Ползком к "великому перелому"
Уже стало общим местом утверждение, что в 1991 году Россия пережила революцию (или контрреволюцию). Как кому нравится. Но произошел коренной перелом в общественных отношениях и, главное - в отношениях собственности, что, согласно классическим определениям революции, и является ее основным признаком.
Что происходит в период революции и сразу после нее с государством? Первое и главное - разрушается старый государственный аппарат во всех своих ипостасях. Это происходит не потому, что он абстрактно плох, а потому, что он, во-первых, деморализован революцией, а во-вторых, не приспособлен для решения тех задач, которые возникают в ходе революции. Причем речь идет не об отдельных людях, которые вполне могут найти себе место в новых структурах, а об аппарате как таковом.

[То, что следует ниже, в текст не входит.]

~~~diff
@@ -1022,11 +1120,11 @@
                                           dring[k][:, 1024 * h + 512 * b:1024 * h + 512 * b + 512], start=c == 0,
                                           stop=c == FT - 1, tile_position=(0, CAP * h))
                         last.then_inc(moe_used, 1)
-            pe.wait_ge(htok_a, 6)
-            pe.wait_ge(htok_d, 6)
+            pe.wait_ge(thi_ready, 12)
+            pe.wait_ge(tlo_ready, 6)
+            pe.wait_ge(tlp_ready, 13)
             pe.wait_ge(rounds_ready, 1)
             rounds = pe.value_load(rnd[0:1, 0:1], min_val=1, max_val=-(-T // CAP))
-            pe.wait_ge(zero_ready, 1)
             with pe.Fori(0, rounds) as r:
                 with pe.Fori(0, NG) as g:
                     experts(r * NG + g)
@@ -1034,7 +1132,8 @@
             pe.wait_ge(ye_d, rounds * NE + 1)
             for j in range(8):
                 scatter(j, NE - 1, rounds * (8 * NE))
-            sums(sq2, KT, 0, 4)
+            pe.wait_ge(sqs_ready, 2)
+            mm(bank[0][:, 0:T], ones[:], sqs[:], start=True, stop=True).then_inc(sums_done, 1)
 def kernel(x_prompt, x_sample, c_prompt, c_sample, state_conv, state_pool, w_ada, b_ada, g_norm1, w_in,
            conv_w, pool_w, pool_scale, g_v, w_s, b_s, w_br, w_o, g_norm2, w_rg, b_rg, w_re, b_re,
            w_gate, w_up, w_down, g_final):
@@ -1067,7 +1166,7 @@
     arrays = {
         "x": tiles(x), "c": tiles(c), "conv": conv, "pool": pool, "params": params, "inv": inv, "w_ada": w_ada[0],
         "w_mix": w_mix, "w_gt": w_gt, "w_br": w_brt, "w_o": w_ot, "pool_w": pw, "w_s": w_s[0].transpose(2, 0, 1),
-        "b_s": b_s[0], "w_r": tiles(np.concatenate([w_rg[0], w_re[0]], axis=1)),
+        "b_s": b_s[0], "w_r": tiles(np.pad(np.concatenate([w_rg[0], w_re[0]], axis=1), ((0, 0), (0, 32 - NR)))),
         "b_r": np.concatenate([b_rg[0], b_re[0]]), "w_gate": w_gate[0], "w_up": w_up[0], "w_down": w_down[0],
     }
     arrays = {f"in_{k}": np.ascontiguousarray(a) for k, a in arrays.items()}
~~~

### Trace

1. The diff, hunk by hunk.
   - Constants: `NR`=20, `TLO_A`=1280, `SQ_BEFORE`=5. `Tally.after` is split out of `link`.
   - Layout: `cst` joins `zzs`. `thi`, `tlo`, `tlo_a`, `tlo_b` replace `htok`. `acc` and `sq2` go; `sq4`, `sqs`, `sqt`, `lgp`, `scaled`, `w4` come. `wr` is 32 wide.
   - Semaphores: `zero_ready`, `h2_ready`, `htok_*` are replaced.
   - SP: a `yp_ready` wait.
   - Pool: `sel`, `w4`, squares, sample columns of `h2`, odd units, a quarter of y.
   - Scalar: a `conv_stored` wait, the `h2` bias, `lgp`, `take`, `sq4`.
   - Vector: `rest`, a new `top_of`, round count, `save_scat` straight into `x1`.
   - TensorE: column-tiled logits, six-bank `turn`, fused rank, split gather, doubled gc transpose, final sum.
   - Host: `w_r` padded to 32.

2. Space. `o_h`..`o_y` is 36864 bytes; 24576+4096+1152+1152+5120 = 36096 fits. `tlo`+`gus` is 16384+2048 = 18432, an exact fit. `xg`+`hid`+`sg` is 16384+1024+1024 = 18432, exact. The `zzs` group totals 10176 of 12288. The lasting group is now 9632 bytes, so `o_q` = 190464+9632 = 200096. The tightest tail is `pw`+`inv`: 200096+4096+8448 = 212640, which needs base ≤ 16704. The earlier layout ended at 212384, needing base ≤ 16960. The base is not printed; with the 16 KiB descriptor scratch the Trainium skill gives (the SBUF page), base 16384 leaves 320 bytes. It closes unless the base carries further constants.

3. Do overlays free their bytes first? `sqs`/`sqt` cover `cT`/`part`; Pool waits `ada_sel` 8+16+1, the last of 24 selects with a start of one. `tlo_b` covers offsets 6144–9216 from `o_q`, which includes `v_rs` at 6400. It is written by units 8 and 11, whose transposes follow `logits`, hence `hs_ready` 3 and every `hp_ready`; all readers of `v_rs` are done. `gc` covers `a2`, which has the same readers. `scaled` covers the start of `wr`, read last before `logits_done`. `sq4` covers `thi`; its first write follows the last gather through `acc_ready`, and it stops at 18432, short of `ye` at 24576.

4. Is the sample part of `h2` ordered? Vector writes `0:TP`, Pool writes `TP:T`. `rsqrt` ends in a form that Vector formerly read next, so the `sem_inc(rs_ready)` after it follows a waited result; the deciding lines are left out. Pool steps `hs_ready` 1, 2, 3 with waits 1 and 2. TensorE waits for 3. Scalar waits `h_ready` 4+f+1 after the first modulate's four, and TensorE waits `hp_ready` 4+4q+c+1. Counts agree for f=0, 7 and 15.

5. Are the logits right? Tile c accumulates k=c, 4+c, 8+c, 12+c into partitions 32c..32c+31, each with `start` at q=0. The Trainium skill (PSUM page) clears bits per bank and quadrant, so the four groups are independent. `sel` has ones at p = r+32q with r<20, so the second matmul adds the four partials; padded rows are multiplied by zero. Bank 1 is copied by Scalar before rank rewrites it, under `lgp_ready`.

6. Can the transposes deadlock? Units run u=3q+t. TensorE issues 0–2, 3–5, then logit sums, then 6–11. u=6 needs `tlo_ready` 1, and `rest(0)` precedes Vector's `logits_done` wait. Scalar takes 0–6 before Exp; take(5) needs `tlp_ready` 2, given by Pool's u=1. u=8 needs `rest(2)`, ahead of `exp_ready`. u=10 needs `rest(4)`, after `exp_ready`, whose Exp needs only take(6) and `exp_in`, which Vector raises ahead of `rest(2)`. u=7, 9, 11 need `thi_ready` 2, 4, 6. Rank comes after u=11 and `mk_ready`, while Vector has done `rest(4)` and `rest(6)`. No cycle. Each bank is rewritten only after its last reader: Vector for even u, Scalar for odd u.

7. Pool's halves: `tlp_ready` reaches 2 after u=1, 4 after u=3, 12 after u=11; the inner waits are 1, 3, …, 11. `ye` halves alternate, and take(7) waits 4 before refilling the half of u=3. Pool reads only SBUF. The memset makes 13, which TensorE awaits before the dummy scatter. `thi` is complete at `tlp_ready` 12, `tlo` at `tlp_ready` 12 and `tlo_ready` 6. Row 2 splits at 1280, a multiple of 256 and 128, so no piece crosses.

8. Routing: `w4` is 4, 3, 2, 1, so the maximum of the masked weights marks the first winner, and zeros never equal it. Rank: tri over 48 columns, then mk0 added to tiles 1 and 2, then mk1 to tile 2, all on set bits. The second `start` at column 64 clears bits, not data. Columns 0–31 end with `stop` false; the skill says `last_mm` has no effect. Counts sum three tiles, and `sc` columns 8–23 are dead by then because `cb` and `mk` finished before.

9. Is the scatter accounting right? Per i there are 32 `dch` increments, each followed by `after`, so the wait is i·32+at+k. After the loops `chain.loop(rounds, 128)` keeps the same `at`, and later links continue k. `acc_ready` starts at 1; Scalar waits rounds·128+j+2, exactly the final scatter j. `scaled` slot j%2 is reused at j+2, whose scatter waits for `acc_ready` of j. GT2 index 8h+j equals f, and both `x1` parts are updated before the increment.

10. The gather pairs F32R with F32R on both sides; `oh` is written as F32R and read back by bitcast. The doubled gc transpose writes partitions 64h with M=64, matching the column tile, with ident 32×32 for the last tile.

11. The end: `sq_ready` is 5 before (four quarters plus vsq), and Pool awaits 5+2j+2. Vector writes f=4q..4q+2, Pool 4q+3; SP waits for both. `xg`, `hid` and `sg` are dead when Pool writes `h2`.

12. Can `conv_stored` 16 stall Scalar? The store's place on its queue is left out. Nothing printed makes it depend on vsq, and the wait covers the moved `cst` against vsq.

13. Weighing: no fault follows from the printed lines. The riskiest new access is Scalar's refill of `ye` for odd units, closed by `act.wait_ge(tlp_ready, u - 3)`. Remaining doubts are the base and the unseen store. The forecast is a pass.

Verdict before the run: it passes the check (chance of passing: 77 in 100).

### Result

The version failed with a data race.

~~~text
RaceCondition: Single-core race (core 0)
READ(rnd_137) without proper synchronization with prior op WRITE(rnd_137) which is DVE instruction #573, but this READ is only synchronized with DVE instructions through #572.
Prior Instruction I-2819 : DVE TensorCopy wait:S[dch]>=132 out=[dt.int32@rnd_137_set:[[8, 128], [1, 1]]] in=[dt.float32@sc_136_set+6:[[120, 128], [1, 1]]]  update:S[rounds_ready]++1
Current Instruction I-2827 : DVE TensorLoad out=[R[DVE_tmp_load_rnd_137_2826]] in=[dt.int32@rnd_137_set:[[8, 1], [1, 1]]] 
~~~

Вот почему Ленин еще до прихода к власти поставил перед своей партией задачу - сломать старый государственный аппарат. И делал это последовательно и неуклонно. И в отношении аппарата правительства, и в отношении армии и полиции. Хотя он же при создании и нового государственного аппарата, и армии, и той же полиции вовсю использовал буржуазных специалистов. Но в новых структурах был новый смысл и новая ментальность. Надо заметить, что аналогичное происходило и во время Великой французской революции, и во время английской. То есть речь идет об общей закономерности.

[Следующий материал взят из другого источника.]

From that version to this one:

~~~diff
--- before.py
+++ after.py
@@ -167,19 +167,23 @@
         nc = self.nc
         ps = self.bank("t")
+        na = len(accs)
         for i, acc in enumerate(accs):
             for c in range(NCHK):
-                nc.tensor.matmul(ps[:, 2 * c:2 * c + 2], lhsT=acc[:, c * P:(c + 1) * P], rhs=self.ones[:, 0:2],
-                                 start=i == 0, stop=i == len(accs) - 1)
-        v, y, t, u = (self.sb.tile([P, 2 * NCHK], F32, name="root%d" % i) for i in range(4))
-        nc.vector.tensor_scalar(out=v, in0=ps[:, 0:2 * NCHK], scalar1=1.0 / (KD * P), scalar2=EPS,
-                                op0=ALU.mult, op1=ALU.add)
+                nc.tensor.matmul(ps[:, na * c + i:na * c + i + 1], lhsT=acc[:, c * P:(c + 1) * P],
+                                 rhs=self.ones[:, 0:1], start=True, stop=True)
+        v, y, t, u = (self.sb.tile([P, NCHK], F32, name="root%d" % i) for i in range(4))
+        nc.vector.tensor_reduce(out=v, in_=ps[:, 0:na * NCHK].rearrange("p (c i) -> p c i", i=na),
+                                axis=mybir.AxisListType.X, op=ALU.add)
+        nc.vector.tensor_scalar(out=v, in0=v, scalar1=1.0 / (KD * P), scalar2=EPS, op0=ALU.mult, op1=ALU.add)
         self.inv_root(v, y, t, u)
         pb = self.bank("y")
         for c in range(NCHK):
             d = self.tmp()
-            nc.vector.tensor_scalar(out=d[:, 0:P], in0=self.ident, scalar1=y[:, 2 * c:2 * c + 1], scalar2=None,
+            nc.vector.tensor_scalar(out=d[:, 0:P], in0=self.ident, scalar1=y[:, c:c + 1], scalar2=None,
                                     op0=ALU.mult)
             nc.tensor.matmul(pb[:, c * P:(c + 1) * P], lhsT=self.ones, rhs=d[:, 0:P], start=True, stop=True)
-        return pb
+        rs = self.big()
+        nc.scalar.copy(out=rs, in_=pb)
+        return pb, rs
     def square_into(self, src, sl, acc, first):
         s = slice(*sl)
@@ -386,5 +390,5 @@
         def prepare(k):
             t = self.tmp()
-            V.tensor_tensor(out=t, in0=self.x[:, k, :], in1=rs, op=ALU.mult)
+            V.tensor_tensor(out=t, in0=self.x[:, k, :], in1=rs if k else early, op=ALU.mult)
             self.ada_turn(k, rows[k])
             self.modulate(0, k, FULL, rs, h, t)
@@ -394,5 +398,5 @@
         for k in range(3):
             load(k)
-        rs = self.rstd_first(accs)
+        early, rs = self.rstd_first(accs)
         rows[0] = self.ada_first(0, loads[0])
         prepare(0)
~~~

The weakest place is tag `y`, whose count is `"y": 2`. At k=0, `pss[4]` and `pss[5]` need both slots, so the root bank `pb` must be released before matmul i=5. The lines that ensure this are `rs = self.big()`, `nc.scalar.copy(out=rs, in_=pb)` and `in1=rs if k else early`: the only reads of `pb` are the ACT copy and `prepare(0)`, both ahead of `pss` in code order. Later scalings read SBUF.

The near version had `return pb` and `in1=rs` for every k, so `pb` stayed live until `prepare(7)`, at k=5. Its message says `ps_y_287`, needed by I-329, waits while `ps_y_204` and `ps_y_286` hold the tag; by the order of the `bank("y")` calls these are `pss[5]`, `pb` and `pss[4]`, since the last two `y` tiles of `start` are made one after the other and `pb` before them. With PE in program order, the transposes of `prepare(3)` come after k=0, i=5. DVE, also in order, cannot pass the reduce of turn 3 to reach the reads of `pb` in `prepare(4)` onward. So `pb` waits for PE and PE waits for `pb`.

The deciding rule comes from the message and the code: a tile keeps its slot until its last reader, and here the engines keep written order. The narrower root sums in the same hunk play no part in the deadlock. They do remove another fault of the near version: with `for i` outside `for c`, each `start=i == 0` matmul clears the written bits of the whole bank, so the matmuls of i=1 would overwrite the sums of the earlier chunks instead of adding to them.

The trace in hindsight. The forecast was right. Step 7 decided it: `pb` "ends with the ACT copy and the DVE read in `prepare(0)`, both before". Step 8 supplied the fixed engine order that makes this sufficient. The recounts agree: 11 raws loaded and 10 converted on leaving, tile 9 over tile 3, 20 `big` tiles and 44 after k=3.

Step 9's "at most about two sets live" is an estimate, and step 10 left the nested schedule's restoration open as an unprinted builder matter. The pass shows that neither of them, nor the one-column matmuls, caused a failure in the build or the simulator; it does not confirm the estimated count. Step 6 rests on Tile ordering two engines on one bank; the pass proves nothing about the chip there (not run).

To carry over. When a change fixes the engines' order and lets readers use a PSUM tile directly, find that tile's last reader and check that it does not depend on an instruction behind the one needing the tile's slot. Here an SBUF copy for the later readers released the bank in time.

Отличие последней, 1991 года, русской революции от описываемых аналогов заключается в ее "ползучем" характере. Революционные задачи решались не сразу все, а по мере возникновения. Отношения собственности в ходе последней революции были в основном решены достаточно быстро на первом этапе - в 1991.1997 годах. И преобразованной собственностью управляют новые люди, которые используют старых социалистических специалистов в новом контексте. В то же время государственный аппарат, армия и полиция при всех внешних изменениях сохранили старый характер, что еще более подчеркивается сохранением за ними старой советской символики. Тогда как в 1917 году были разрушены и воссозданы в новом виде и отношения собственности, и госаппарат, и армия, и полиция, и, наконец, символы системы. И только спустя более чем двадцать лет после революции, когда новая советская элита перестала бояться воспоминаний о прошлом, она решилась частично вернуться к старым символам. Например, к офицерским погонам.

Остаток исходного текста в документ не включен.